**Records for processing**:
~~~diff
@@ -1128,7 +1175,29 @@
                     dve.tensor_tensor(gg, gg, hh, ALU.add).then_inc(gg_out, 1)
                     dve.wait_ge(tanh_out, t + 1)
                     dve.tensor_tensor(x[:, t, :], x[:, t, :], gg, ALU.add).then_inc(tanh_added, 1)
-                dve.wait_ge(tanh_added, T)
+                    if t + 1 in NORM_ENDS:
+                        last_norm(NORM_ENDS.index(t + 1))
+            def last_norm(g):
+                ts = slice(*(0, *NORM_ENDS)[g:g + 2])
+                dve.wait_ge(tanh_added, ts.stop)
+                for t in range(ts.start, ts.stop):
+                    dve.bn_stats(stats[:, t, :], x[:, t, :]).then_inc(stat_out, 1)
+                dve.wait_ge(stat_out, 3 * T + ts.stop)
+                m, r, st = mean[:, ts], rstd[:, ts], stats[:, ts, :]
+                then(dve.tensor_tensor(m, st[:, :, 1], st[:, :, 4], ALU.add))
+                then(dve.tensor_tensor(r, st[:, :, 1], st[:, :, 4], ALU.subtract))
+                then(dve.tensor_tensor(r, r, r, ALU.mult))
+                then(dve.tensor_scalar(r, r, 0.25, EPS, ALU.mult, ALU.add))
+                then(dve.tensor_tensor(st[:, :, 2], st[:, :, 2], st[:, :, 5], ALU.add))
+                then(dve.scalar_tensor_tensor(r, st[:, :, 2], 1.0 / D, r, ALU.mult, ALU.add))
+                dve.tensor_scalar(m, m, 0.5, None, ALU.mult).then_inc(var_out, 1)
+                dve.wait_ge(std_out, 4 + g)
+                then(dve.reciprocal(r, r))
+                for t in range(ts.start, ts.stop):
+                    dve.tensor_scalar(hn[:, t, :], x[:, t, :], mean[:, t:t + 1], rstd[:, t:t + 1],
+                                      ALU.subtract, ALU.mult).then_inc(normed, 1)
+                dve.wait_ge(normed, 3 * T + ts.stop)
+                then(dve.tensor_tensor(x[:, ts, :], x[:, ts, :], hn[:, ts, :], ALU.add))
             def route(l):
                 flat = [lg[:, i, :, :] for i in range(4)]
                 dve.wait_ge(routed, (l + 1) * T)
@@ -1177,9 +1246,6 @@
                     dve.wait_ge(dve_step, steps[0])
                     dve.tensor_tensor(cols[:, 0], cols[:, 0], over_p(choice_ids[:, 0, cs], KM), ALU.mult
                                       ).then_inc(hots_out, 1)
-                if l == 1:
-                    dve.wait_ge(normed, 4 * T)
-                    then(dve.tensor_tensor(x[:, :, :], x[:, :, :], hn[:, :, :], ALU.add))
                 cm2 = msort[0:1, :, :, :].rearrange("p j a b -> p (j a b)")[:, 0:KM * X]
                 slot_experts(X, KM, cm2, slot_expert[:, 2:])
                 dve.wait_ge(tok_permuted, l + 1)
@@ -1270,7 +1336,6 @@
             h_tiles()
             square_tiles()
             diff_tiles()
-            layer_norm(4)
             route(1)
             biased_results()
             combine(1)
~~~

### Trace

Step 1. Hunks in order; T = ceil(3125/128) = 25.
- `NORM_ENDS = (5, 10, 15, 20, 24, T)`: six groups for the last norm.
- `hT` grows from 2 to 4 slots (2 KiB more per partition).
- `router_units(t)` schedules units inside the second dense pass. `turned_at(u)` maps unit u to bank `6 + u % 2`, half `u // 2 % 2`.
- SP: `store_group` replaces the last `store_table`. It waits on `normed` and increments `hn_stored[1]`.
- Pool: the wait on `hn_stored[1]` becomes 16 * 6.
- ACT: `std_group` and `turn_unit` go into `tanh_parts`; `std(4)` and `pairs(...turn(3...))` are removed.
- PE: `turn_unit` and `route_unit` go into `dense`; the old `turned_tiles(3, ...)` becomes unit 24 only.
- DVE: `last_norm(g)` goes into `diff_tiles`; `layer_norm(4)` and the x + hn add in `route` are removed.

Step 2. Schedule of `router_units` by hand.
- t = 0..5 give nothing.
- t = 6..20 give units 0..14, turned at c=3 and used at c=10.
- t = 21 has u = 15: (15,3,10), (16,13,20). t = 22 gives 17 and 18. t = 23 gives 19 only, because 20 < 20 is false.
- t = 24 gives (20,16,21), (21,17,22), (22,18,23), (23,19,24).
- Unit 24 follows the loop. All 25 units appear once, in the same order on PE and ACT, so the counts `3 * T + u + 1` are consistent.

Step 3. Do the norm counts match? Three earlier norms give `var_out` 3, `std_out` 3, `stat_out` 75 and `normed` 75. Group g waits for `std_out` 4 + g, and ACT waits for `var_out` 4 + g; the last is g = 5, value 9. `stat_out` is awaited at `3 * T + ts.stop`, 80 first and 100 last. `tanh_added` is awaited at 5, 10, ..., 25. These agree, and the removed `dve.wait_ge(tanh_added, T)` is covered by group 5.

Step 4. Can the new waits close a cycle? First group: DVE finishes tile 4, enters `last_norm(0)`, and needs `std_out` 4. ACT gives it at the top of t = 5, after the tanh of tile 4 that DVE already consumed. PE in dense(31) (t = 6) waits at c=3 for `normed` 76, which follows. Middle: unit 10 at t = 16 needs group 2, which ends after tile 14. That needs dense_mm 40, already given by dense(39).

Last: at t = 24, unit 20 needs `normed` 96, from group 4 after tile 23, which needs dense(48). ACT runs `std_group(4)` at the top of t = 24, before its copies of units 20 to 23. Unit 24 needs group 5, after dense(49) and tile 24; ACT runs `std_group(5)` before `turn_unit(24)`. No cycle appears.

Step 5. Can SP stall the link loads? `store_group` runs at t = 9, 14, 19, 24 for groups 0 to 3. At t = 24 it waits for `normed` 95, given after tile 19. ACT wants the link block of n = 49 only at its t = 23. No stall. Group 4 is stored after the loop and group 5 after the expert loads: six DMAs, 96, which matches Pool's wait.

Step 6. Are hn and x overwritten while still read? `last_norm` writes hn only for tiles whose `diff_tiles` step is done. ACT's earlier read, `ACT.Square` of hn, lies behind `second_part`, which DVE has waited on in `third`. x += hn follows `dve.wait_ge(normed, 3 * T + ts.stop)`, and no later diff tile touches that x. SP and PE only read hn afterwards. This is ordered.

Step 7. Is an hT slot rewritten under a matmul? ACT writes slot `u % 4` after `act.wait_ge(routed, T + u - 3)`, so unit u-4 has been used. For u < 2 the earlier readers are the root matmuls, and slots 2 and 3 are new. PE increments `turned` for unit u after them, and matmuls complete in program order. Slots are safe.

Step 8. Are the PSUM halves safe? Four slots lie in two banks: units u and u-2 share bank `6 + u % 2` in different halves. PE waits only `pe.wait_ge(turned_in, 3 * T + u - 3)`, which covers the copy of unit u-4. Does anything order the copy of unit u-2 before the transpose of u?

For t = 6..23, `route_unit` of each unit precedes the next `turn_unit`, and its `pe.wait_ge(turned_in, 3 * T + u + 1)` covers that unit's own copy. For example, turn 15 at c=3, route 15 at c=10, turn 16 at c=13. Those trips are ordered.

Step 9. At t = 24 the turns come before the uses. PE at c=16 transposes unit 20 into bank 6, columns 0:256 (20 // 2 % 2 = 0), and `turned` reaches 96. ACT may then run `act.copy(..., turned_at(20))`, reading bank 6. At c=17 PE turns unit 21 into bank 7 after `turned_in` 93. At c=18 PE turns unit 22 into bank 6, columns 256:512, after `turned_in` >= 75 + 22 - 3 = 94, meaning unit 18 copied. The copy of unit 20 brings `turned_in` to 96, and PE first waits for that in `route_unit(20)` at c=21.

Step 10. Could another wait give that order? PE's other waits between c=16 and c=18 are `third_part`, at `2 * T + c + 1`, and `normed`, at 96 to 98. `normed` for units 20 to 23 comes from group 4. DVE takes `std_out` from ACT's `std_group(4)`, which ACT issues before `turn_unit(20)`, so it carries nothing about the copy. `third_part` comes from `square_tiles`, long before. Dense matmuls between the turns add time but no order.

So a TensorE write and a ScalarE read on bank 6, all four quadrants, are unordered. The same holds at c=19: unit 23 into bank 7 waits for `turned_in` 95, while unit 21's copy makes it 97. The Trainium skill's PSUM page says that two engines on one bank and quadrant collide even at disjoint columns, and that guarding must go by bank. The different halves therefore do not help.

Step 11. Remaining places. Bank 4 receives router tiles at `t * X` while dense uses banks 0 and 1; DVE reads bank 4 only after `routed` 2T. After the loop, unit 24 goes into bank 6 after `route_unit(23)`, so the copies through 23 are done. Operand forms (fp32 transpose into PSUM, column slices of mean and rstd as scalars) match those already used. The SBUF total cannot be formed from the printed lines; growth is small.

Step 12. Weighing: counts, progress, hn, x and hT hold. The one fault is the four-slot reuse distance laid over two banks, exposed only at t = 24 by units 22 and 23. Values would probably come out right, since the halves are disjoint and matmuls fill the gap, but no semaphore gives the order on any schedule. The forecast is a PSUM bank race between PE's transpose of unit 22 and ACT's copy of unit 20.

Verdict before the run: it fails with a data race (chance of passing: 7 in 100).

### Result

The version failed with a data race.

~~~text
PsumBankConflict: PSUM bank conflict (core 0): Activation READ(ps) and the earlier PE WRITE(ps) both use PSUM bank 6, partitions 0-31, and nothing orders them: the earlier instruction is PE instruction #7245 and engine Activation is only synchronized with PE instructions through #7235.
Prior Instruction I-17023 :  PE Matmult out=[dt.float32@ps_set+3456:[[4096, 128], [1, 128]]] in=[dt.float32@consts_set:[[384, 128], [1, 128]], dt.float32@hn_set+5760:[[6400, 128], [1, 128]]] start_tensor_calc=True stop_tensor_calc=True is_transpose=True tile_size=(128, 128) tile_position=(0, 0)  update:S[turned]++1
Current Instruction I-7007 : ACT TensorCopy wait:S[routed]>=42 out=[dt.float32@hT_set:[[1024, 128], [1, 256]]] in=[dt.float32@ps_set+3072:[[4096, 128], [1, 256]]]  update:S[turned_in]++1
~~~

**Aim of the exercise**: Print exactly the lines above from the one with "the last norm." to the one with "- t = 24 gives", including both.

**Answer to the problem**:
- `NORM_ENDS = (5, 10, 15, 20, 24, T)`: six groups for the last norm.
- `hT` grows from 2 to 4 slots (2 KiB more per partition).
- `router_units(t)` schedules units inside the second dense pass. `turned_at(u)` maps unit u to bank `6 + u % 2`, half `u // 2 % 2`.
- SP: `store_group` replaces the last `store_table`. It waits on `normed` and increments `hn_stored[1]`.
- Pool: the wait on `hn_stored[1]` becomes 16 * 6.
- ACT: `std_group` and `turn_unit` go into `tanh_parts`; `std(4)` and `pairs(...turn(3...))` are removed.
- PE: `turn_unit` and `route_unit` go into `dense`; the old `turned_tiles(3, ...)` becomes unit 24 only.
- DVE: `last_norm(g)` goes into `diff_tiles`; `layer_norm(4)` and the x + hn add in `route` are removed.

Step 2. Schedule of `router_units` by hand.
- t = 0..5 give nothing.
- t = 6..20 give units 0..14, turned at c=3 and used at c=10.
- t = 21 has u = 15: (15,3,10), (16,13,20). t = 22 gives 17 and 18. t = 23 gives 19 only, because 20 < 20 is false.
- t = 24 gives (20,16,21), (21,17,22), (22,18,23), (23,19,24).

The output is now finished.